Every TCP frame is length-prefixed:
┌──────────────┬───────────────────────────────────┐
│ 4B BE len │ payload (1B kind, then fields) │
└──────────────┴───────────────────────────────────┘
Seven RPC kinds, exhaustively:
| ID | Direction | Name | Carries |
|---|---|---|---|
| 1 | W → M | GET_TASK_REQ |
(empty) |
| 2 | M → W | TASK_MAP_RESP |
task_id, attempt_id, n_reduce, input_path |
| 3 | M → W | TASK_REDUCE_RESP |
task_id, attempt_id, n_map |
| 4 | M → W | WAIT_RESP |
wait_ms |
| 5 | M → W | DONE_RESP |
(empty — go home) |
| 6 | W → M | TASK_DONE_REQ |
task_id, attempt_id, result |
| 7 | M → W | TASK_DONE_ACK |
(empty) |
attempt_id is the lever that makes timeouts safe. If task 3 times out and gets
reassigned to a new worker as attempt 2, and the original worker (zombie) wakes
up and reports attempt 1 succeeded — the master drops it. Stale completions
can't poison fresh state.
All multi-byte fields are big-endian. Maximum frame payload is 4 KiB.
A happy-path exchange — worker picks up a map task, runs it, reports done:
sequenceDiagram
autonumber
participant W as Worker
participant M as Master
W->>M: GET_TASK_REQ
M-->>W: TASK_MAP_RESP (task_id=0, attempt_id=1, input="./input/split0.txt")
Note over W: tokenize → hash(key) mod R<br/>write intermediate/mr-0-Y.tmp.PID.ATT<br/>atomic rename → mr-0-Y
W->>M: TASK_DONE_REQ (task_id=0, attempt_id=1, result=success)
Note over M: append 17-byte record to mr.aof<br/>fsync
M-->>W: TASK_DONE_ACK
W->>M: GET_TASK_REQ
M-->>W: WAIT_RESP (wait_ms=5000)
Note over W: sleep 5s, ask again
When all maps finish, the master flips its phase to JOB_REDUCE and the next
GET_TASK_REQ returns a TASK_REDUCE_RESP instead. When all reduces finish,
DONE_RESP and the worker exits.
stateDiagram-v2
[*] --> PENDING
PENDING --> IN_PROGRESS: assign on GetTask
IN_PROGRESS --> COMPLETED: TaskDone(success)

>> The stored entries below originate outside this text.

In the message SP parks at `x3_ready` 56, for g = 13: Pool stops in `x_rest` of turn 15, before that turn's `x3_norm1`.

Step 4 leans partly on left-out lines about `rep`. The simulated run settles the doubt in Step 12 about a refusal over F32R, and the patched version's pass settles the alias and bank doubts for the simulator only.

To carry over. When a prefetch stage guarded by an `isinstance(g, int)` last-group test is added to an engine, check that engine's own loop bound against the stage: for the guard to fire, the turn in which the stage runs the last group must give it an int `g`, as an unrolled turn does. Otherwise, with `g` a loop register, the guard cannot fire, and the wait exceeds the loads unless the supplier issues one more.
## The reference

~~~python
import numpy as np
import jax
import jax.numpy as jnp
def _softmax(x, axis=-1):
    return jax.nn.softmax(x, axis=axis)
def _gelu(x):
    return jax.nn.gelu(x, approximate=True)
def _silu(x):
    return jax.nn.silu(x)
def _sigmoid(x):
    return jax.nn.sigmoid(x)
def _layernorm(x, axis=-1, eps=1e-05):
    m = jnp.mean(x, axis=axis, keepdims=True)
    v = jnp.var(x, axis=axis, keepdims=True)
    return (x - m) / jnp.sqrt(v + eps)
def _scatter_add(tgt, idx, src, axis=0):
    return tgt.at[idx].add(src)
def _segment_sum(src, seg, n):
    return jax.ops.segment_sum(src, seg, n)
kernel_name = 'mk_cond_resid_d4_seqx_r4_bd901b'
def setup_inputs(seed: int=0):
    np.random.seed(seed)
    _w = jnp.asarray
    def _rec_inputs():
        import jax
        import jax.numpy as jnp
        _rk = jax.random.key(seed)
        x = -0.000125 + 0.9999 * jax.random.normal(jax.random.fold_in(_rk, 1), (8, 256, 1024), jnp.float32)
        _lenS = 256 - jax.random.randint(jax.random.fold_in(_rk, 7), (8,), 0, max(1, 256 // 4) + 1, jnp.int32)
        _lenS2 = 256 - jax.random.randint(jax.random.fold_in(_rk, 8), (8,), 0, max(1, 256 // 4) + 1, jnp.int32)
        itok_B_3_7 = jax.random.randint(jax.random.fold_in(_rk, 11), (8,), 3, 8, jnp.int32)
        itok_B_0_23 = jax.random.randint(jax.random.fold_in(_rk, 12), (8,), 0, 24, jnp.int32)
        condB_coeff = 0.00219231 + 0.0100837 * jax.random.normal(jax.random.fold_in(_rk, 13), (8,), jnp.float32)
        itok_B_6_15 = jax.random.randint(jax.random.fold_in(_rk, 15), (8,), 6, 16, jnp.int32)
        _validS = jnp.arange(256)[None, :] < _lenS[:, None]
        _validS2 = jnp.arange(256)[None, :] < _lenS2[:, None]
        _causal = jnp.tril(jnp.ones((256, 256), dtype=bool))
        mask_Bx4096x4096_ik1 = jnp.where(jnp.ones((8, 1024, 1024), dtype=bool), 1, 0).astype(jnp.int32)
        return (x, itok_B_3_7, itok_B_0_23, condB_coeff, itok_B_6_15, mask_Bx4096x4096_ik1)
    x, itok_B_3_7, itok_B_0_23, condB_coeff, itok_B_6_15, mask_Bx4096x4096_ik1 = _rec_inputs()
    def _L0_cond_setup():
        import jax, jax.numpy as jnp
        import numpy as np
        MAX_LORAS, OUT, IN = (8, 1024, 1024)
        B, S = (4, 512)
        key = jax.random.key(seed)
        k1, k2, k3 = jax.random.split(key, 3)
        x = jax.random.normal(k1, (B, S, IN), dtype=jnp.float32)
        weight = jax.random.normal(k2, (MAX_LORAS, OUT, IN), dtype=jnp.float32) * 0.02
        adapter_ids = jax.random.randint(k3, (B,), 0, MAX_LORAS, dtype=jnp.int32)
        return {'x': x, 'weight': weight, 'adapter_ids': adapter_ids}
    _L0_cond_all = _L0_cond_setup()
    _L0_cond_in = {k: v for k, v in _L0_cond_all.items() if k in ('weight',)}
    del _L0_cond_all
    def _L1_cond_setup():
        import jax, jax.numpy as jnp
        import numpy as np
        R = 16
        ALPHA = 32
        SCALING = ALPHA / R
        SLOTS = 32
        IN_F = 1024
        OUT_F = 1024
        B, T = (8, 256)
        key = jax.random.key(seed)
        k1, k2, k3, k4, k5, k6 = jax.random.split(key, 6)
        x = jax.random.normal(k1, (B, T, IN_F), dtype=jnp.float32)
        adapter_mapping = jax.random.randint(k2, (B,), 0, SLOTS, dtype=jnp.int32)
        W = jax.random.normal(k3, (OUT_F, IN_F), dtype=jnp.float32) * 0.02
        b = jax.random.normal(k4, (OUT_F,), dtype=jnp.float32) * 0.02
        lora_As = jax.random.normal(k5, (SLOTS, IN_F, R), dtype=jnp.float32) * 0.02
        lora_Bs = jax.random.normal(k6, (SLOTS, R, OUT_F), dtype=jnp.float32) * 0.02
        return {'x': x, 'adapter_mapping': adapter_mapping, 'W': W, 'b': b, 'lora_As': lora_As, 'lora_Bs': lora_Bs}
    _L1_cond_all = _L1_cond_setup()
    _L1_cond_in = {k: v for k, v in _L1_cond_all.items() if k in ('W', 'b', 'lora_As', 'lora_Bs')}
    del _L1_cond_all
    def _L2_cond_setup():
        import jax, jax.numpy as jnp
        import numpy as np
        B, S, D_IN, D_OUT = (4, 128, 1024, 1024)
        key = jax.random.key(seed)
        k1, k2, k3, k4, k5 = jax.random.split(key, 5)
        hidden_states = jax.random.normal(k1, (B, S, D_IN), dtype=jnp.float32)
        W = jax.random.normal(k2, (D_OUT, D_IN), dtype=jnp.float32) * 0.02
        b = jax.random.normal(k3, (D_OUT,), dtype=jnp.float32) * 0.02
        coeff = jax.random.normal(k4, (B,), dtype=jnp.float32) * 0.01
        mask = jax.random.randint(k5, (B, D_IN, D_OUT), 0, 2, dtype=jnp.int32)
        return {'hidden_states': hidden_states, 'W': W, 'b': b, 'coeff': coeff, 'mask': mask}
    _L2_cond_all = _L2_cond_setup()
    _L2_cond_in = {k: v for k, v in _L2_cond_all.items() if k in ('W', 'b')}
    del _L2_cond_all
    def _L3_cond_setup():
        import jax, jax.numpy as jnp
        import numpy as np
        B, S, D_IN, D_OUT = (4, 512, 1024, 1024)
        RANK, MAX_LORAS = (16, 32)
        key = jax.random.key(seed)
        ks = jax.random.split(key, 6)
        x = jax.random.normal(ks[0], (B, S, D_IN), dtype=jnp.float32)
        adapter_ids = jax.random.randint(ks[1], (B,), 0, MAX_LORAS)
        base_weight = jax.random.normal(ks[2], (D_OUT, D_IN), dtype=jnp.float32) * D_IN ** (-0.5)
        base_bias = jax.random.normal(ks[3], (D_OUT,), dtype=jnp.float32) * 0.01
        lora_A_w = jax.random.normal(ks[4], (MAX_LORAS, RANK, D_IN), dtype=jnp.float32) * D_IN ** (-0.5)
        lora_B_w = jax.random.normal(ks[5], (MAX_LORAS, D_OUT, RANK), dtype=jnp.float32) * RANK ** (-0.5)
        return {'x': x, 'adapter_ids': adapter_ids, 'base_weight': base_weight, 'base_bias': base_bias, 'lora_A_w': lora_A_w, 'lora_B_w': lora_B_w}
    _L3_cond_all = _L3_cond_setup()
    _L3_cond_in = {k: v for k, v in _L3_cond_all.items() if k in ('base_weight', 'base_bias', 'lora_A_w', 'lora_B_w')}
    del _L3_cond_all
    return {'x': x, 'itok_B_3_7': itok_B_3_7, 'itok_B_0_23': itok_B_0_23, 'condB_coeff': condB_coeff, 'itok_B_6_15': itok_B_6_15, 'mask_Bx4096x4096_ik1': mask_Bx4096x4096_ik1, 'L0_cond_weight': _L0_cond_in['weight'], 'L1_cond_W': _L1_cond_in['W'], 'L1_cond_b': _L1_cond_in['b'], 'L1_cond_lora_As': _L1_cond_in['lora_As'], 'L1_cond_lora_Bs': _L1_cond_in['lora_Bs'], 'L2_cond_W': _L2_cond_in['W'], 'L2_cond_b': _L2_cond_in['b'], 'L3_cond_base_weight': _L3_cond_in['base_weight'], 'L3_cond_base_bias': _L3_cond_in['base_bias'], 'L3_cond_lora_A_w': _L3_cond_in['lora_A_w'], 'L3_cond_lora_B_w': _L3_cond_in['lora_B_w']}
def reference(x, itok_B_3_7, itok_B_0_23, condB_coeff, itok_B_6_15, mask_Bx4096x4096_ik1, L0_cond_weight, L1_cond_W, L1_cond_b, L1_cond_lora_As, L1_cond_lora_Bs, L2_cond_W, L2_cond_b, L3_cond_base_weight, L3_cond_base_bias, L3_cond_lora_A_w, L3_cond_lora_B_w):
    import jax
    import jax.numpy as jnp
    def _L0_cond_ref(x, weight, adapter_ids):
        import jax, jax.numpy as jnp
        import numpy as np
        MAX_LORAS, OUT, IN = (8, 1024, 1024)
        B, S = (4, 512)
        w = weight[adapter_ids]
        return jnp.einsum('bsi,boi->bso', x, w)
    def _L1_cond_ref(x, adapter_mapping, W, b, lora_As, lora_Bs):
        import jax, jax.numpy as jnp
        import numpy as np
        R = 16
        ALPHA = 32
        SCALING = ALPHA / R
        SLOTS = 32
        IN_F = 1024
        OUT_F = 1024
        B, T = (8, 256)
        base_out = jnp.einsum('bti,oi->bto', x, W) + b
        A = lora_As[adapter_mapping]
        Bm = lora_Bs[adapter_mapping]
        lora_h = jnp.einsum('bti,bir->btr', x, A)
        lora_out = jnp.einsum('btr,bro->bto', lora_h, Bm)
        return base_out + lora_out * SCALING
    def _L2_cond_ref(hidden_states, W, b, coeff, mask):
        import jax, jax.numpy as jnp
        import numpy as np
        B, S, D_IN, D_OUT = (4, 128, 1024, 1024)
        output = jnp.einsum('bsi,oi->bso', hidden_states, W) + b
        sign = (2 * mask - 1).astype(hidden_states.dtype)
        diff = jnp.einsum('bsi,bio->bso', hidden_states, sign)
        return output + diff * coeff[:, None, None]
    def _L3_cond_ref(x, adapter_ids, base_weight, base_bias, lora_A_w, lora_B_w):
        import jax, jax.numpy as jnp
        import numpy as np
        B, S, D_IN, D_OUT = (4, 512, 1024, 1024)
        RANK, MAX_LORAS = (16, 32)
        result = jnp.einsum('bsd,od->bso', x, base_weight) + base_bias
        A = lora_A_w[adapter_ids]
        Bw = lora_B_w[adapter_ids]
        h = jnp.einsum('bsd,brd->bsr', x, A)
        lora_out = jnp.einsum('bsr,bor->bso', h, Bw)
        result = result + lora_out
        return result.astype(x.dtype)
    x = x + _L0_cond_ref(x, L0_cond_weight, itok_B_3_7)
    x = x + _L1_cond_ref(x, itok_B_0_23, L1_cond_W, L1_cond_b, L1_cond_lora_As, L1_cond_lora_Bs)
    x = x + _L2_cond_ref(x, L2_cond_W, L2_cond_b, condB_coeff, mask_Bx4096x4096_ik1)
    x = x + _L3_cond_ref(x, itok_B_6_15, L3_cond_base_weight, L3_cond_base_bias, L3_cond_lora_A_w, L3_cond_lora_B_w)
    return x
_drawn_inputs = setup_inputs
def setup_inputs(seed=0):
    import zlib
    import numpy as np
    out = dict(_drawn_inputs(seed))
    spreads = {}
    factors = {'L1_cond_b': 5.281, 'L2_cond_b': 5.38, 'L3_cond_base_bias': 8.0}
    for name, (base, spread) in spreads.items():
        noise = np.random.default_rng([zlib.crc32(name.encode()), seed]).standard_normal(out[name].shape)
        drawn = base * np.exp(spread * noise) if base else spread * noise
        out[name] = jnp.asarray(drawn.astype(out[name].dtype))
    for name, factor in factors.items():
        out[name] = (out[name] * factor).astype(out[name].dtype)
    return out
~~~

IN_PROGRESS --> PENDING: timeout / disconnect / failure<br/>(attempts < MAX)
IN_PROGRESS --> FAILED: attempts == MAX
COMPLETED --> [*]
FAILED --> [*]
Failure is modelled as a counter on the task, not a separate object per attempt. The scheduler only cares about (current state, attempts used so far); past attempts are kept in a bounded ring buffer for logs, not for control flow. This keeps the state machine four states wide instead of fanning out per attempt.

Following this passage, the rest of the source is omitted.